Portugal é um dos países mais envelhecidos do mundo com o índice de envelhecimento a agravar-se de forma constante. Atualmente por cada 100 jovens residem no País mais de 162 idosos. Cerca de 22% da população portuguesa tem hoje mais de 65 anos.

Embora tenham vindo a ser criadas algumas respostas para os idosos nomeadamente ao nível da proteção social e de cuidados de saúde, a verdade é que as medidas têm sido francamente escassas e insuficientes face às suas necessidades, muitos dos quais encontrando-se em situações de dependência física e mental. A larga maioria da população idosa recebe reformas muito baixas, levando a que muitos idosos se encontrem abaixo do limiar de pobreza.
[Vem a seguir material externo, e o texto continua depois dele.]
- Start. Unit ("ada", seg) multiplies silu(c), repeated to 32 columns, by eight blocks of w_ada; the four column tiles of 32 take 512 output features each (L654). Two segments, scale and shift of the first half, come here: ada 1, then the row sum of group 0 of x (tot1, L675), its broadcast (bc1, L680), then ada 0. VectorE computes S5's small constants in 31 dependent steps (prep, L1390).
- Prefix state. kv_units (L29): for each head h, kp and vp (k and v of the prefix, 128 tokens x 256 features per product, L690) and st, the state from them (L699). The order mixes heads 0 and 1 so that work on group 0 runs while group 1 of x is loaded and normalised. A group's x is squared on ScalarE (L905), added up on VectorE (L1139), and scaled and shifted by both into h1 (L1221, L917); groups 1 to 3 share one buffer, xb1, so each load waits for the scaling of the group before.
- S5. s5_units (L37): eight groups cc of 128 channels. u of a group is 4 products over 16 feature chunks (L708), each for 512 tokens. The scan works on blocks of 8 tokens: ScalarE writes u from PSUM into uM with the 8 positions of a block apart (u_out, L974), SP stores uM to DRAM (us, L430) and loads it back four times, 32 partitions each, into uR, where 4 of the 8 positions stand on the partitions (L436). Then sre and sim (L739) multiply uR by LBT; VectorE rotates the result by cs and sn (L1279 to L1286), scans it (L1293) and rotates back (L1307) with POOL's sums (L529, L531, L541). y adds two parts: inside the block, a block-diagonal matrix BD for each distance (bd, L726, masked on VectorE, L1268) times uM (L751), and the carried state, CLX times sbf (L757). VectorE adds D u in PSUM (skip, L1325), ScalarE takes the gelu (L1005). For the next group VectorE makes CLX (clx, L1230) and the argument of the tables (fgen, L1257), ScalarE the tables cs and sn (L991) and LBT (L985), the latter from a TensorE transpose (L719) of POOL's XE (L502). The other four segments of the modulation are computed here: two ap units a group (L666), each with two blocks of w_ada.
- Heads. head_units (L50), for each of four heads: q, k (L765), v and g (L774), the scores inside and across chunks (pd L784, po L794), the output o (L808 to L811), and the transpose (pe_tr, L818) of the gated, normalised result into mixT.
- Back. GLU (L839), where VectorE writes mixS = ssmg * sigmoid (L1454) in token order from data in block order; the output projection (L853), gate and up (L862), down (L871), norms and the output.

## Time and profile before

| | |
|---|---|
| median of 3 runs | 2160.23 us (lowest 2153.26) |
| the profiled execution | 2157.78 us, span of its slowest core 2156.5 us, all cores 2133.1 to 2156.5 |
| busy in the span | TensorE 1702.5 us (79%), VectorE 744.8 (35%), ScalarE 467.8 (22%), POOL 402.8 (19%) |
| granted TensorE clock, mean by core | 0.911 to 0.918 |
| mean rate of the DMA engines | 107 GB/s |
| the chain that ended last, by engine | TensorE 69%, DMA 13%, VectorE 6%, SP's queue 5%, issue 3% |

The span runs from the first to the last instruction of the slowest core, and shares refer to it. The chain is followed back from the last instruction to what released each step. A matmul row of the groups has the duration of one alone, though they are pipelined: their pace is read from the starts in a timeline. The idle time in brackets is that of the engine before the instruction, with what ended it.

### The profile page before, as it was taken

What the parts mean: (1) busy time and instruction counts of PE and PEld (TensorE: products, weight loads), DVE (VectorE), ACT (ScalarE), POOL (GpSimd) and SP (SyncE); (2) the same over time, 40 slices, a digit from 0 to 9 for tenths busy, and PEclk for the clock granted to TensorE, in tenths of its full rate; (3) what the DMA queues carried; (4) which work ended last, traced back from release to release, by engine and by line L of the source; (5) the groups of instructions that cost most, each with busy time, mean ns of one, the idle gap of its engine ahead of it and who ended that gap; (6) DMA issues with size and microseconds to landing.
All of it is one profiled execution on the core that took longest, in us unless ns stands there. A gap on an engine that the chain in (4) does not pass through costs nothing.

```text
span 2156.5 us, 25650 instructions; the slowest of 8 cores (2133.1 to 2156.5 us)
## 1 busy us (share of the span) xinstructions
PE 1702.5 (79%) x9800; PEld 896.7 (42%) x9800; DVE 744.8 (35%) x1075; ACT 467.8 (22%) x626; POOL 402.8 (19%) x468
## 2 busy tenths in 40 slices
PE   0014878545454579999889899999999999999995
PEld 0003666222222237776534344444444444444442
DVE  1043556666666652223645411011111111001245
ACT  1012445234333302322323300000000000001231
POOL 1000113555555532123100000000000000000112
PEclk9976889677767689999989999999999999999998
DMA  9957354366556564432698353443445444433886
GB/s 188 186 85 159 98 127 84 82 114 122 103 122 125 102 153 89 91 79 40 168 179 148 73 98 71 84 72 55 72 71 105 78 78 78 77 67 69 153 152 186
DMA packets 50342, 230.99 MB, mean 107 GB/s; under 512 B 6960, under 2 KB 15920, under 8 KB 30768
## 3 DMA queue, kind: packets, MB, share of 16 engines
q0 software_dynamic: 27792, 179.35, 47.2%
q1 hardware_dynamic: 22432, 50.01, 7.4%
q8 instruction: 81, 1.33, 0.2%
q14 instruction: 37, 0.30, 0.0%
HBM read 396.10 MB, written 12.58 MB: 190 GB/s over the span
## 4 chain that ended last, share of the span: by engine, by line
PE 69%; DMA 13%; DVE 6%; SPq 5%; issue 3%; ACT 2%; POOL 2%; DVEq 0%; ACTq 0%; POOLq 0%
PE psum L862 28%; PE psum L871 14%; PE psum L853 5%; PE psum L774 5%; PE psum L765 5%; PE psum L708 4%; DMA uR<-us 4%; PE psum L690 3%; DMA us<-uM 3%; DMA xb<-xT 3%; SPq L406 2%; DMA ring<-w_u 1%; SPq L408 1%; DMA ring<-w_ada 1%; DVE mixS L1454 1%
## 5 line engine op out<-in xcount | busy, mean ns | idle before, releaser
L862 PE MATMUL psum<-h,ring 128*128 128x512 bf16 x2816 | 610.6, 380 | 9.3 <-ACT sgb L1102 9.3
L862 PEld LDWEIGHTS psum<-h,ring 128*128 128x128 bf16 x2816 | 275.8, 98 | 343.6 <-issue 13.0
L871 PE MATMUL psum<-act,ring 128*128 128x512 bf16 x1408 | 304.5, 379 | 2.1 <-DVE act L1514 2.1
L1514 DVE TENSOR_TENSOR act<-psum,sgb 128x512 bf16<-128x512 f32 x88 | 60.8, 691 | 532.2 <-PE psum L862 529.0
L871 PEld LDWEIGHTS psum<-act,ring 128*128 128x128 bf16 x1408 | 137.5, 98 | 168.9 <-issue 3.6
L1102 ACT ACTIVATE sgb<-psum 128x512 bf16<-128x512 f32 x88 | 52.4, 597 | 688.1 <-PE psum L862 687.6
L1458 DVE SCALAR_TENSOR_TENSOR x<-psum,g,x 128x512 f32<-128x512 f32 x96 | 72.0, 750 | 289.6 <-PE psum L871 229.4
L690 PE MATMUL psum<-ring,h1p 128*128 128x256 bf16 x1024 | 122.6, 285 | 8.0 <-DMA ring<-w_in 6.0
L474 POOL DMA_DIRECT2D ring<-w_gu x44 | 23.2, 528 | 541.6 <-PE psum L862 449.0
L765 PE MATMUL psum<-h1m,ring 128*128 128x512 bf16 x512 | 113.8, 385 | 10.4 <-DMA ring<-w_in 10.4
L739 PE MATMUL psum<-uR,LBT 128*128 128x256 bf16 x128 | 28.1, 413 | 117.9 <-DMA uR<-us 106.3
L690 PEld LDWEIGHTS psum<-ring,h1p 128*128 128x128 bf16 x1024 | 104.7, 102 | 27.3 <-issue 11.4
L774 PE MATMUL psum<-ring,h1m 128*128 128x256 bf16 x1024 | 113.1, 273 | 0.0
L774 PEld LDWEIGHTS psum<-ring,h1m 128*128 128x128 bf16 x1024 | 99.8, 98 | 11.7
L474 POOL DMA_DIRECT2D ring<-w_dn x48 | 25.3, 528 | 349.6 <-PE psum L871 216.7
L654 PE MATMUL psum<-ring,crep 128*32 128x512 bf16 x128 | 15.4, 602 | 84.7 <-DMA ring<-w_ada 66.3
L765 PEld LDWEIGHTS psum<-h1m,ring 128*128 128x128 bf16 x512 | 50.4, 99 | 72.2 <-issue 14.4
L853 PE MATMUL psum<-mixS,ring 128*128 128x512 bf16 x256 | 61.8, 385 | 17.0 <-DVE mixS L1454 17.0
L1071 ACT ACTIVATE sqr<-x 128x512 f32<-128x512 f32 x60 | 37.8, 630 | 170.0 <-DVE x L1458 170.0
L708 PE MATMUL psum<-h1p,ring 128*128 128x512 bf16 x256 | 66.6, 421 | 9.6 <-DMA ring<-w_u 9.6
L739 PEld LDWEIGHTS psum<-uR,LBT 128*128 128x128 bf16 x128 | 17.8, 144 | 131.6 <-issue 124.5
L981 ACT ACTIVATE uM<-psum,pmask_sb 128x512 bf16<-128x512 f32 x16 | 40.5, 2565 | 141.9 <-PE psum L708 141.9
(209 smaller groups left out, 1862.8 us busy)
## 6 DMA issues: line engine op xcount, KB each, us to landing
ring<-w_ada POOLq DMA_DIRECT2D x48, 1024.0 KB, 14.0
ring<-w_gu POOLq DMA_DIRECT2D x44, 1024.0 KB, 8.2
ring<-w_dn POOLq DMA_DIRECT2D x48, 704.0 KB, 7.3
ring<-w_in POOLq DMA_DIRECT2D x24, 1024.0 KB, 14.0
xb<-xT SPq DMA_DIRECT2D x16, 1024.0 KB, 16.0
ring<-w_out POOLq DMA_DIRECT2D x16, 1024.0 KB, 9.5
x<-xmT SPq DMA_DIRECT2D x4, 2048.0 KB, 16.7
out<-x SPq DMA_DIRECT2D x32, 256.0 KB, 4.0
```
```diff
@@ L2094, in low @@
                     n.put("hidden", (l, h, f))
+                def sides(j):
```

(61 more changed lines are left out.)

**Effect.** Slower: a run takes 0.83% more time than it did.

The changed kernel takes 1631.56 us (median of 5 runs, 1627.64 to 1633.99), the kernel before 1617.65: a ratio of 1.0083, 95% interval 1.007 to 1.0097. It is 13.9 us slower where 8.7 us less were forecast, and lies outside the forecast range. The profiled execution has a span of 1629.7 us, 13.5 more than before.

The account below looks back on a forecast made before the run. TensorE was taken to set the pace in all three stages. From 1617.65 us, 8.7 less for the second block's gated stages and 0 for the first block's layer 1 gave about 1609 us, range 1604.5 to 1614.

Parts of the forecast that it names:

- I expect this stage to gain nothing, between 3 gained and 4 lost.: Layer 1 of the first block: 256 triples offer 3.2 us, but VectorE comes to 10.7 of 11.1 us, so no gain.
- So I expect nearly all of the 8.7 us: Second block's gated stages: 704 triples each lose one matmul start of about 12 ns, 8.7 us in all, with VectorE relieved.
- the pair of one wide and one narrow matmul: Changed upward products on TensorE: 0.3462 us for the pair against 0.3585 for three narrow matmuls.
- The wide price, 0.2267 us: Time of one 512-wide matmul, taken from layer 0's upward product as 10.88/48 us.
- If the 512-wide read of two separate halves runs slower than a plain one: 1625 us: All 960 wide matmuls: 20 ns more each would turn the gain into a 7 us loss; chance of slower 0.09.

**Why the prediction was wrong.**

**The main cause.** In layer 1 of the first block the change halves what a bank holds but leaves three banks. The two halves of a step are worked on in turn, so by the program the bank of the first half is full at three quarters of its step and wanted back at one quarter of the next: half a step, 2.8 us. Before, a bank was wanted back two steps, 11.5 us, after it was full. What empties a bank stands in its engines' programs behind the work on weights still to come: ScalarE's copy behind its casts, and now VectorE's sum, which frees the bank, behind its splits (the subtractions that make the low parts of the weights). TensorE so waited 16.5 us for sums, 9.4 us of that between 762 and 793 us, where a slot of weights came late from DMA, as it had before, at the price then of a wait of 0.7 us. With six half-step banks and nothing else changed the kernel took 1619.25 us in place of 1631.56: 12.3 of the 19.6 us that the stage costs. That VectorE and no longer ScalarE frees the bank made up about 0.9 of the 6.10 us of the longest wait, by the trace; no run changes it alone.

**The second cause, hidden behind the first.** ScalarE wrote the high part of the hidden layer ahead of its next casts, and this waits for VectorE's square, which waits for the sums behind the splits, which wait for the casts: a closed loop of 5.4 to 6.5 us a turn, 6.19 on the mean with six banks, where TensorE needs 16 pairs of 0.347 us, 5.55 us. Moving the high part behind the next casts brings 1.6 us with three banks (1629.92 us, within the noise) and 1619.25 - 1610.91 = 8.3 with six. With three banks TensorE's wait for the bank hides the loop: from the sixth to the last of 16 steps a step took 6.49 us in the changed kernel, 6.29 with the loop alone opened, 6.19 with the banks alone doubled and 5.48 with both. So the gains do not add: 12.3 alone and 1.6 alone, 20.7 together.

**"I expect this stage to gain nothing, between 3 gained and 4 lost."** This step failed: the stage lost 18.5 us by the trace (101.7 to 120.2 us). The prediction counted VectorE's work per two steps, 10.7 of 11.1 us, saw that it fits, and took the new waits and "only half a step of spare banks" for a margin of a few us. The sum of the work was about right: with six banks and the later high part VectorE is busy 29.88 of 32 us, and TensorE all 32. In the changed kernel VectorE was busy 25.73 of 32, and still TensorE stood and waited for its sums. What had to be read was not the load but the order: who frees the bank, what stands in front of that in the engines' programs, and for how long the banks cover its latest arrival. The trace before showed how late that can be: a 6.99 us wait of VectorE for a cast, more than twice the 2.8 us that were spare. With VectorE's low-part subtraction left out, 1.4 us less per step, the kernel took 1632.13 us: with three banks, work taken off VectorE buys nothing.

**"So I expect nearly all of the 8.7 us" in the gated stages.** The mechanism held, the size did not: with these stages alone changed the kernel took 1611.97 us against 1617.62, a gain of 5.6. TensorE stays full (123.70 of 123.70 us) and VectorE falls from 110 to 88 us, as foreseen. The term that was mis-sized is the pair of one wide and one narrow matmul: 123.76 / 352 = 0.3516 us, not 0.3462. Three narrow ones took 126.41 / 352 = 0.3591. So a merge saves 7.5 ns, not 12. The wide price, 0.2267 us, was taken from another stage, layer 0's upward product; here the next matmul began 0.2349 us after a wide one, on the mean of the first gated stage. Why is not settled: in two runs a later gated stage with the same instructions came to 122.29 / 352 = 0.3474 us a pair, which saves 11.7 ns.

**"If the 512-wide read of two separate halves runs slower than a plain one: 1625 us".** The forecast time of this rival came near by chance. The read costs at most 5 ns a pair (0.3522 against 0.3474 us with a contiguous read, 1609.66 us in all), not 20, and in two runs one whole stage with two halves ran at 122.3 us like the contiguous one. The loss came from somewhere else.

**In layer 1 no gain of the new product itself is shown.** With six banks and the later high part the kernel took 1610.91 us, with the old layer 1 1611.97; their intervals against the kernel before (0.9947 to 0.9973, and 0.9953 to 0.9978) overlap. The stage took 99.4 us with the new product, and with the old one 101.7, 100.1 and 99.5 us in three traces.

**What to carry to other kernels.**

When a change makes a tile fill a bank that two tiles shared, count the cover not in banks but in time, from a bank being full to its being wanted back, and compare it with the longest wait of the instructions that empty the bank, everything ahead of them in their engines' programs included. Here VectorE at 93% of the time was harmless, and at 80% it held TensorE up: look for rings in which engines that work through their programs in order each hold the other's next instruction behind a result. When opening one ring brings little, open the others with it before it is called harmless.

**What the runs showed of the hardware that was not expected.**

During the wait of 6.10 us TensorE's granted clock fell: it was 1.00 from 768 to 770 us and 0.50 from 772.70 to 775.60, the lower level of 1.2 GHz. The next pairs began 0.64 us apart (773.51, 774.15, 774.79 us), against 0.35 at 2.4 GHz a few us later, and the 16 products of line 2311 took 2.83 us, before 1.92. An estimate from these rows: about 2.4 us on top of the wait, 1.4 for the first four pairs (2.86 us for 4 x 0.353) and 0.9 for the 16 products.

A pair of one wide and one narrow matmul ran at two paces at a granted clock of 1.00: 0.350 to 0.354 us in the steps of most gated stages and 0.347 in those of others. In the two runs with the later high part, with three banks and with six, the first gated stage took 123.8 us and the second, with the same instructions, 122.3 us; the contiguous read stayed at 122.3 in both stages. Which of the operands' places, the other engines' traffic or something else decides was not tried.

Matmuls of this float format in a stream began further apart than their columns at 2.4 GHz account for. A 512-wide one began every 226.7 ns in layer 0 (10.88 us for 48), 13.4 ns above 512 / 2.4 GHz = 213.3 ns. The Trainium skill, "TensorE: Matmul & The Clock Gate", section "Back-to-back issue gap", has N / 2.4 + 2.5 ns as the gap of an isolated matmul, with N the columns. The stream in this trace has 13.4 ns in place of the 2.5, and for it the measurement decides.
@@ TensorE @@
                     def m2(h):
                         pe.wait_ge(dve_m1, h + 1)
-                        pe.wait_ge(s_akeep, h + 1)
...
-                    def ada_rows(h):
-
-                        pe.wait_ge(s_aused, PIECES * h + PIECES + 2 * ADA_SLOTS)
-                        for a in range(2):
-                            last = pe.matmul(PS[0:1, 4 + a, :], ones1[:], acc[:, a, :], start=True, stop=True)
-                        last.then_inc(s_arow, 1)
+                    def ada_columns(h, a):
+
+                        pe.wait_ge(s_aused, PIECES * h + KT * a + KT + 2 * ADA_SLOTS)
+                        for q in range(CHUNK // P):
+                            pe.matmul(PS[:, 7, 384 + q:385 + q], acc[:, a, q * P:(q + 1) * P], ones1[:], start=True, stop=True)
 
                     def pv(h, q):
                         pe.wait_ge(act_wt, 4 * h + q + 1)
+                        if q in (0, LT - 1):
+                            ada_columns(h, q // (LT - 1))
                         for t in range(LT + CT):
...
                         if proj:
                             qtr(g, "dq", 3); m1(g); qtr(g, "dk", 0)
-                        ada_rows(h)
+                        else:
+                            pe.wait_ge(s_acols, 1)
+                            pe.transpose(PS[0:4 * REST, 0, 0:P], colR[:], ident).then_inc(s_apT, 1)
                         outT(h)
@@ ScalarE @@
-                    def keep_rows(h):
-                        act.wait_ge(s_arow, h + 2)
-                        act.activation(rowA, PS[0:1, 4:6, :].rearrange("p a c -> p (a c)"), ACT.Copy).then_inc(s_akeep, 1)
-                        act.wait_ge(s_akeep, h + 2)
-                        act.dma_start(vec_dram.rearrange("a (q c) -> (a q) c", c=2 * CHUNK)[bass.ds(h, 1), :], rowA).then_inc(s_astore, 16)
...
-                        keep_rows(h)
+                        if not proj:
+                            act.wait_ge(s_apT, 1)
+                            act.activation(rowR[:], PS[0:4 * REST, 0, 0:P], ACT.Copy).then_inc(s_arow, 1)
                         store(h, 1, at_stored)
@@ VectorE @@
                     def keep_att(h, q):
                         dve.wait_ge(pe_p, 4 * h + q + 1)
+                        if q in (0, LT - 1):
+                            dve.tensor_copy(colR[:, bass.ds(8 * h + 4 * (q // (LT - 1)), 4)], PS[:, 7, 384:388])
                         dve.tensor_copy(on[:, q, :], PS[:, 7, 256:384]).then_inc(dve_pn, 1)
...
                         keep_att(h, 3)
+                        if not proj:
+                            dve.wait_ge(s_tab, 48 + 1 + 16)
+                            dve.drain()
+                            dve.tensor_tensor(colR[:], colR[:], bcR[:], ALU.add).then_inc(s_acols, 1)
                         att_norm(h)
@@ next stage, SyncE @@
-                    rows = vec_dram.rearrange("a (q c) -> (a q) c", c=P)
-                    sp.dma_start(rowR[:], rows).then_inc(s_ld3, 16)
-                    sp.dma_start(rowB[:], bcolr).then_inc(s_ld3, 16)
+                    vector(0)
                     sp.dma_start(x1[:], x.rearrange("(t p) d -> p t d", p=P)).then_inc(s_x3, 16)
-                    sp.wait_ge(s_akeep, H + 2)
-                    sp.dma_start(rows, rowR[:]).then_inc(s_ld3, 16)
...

A pandemia provocada pelo SARS-CoV-2 veio realçar as muitas debilidades da nossa sociedade, desde logo no que concerne à forma como lidamos e tratamos os nossos idosos que pela sua idade avançada se encontram mais vulneráveis, nomeadamente à doença.

O vírus tornou igualmente evidente um cenário, muitas vezes ocultado e ignorado, da realidade e problemas estruturais dos lares que acolhem milhares de idosos. Muitos destes equipamentos, geridos maioritariamente por IPSS, encontram-se sobre lotados e privados de meios e recursos humanos que coloca em causa as próprias condições em que muitos idosos vivem. O Estado, ao longo dos anos, por opções de sucessivos governos, demitiu-se da sua responsabilidade direta no que se refere ao acolhimento dos idosos em estruturas residenciais para idosos.
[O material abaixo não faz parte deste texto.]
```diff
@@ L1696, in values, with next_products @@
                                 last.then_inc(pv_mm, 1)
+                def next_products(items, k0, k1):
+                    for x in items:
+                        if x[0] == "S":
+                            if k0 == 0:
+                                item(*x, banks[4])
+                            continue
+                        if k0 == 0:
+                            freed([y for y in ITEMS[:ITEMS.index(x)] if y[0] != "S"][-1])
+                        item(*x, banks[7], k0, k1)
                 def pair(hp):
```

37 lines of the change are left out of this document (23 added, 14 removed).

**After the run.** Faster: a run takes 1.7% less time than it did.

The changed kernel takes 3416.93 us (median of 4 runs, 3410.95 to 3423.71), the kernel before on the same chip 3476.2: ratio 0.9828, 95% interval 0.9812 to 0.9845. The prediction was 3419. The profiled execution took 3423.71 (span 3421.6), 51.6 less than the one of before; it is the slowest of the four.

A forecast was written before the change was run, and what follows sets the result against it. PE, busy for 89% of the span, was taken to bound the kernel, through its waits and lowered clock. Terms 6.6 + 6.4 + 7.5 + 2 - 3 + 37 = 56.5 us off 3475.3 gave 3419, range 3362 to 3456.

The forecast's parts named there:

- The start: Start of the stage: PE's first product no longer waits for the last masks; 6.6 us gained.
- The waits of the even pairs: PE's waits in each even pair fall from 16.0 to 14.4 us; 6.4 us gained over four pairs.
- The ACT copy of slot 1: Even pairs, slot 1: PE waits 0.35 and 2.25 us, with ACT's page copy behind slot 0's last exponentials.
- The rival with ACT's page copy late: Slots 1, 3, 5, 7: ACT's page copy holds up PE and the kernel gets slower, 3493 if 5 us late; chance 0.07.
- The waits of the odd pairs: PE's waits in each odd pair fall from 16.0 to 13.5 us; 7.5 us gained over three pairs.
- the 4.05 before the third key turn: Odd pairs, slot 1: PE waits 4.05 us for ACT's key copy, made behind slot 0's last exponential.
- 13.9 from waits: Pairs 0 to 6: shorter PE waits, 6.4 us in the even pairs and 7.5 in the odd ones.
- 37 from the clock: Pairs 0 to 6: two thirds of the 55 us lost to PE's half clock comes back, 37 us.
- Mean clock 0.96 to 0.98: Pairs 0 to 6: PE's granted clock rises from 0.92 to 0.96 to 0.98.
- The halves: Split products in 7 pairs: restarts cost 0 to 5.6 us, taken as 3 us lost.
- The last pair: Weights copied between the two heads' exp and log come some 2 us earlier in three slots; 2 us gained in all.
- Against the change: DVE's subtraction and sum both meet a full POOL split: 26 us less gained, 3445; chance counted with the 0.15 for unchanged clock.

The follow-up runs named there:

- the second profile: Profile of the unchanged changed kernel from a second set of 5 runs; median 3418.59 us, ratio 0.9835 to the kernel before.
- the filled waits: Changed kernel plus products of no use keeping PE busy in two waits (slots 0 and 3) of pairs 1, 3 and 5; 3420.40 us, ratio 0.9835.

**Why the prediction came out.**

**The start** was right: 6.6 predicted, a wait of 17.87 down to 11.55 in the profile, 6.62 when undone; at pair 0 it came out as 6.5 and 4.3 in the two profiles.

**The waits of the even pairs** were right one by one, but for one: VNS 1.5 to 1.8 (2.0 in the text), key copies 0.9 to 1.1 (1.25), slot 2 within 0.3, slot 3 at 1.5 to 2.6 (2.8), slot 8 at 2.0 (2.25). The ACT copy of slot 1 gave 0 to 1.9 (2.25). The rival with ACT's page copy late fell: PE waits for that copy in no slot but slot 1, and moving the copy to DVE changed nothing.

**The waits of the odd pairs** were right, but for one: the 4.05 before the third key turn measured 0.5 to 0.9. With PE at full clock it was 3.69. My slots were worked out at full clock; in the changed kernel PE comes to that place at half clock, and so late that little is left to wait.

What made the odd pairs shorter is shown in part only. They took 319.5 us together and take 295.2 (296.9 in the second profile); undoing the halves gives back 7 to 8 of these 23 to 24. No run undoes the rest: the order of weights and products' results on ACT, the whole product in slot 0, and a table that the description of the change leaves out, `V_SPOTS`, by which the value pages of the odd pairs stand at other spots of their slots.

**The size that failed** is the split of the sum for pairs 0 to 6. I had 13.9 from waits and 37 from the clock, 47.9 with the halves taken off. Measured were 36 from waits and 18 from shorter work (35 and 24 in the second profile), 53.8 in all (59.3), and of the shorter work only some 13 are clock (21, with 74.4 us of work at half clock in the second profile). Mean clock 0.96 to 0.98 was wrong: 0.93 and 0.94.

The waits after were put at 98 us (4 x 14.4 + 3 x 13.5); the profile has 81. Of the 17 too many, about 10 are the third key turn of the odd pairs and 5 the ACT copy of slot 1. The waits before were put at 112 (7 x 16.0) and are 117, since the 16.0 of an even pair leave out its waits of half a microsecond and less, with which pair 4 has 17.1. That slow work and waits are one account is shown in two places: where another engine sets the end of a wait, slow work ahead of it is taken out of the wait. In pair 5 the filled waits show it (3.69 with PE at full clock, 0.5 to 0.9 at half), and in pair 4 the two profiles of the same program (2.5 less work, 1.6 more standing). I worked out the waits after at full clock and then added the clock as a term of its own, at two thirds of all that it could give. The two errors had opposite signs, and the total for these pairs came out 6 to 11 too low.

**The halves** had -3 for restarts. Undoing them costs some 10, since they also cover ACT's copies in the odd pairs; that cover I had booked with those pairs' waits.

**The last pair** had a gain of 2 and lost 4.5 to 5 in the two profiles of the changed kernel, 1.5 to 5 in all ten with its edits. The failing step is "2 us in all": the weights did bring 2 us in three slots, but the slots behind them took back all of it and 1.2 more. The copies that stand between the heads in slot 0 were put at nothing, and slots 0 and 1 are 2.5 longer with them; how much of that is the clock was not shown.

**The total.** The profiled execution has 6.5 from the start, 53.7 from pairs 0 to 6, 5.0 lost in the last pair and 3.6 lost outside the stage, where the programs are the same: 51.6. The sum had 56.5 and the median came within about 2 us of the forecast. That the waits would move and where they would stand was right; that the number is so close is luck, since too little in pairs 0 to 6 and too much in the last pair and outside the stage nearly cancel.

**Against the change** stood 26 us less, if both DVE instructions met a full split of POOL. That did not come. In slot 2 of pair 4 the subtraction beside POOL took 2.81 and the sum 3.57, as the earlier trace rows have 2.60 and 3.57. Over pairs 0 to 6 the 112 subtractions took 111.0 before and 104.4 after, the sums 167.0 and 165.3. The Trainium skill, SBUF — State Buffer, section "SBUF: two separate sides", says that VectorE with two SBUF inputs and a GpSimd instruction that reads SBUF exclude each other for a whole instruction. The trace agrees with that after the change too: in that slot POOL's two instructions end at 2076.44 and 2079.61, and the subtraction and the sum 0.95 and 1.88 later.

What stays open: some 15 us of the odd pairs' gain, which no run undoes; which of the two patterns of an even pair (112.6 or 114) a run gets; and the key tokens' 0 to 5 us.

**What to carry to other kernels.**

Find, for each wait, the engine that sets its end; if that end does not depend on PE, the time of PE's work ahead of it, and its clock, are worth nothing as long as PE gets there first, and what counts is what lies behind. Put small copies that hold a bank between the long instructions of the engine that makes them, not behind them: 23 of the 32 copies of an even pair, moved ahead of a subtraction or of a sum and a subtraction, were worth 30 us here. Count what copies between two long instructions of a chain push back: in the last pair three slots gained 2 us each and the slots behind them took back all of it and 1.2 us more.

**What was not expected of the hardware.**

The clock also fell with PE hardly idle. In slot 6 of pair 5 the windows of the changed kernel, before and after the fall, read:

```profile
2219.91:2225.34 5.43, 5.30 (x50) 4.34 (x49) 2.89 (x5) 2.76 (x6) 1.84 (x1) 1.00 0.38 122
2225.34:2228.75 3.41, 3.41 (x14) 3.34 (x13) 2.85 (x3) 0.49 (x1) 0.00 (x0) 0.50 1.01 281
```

A verdade é que face às debilidades de muitas nas estruturas residenciais para pessoas idosas (ERPI), que acabam por fomentar também a disseminação do vírus e aumentar a magnitude dos surtos, levou a que as medidas de apoio aos idosos fossem maioritariamente dirigidas para os lares, onde se encontram cerca de cem mil utentes.

Medidas importantes para controlar a doença e os surtos nestes equipamentos, todavia tais respostas ignoraram milhares de outros idosos que estão desprovidos de qualquer apoio específico, nomeadamente em termos de serviços de saúde e sociais para corresponder às necessidades básicas que foram agravadas e/ou originadas pela pandemia.

A população com idade mais avançada, muita da qual com comorbidades, pelos riscos que lhes são inerentes face à COVID-19 tem sido, como medida de proteção, aconselhada, para não dizer colocada, a estar em isolamento de forma a evitar a infeção pelo SARS-CoV-2.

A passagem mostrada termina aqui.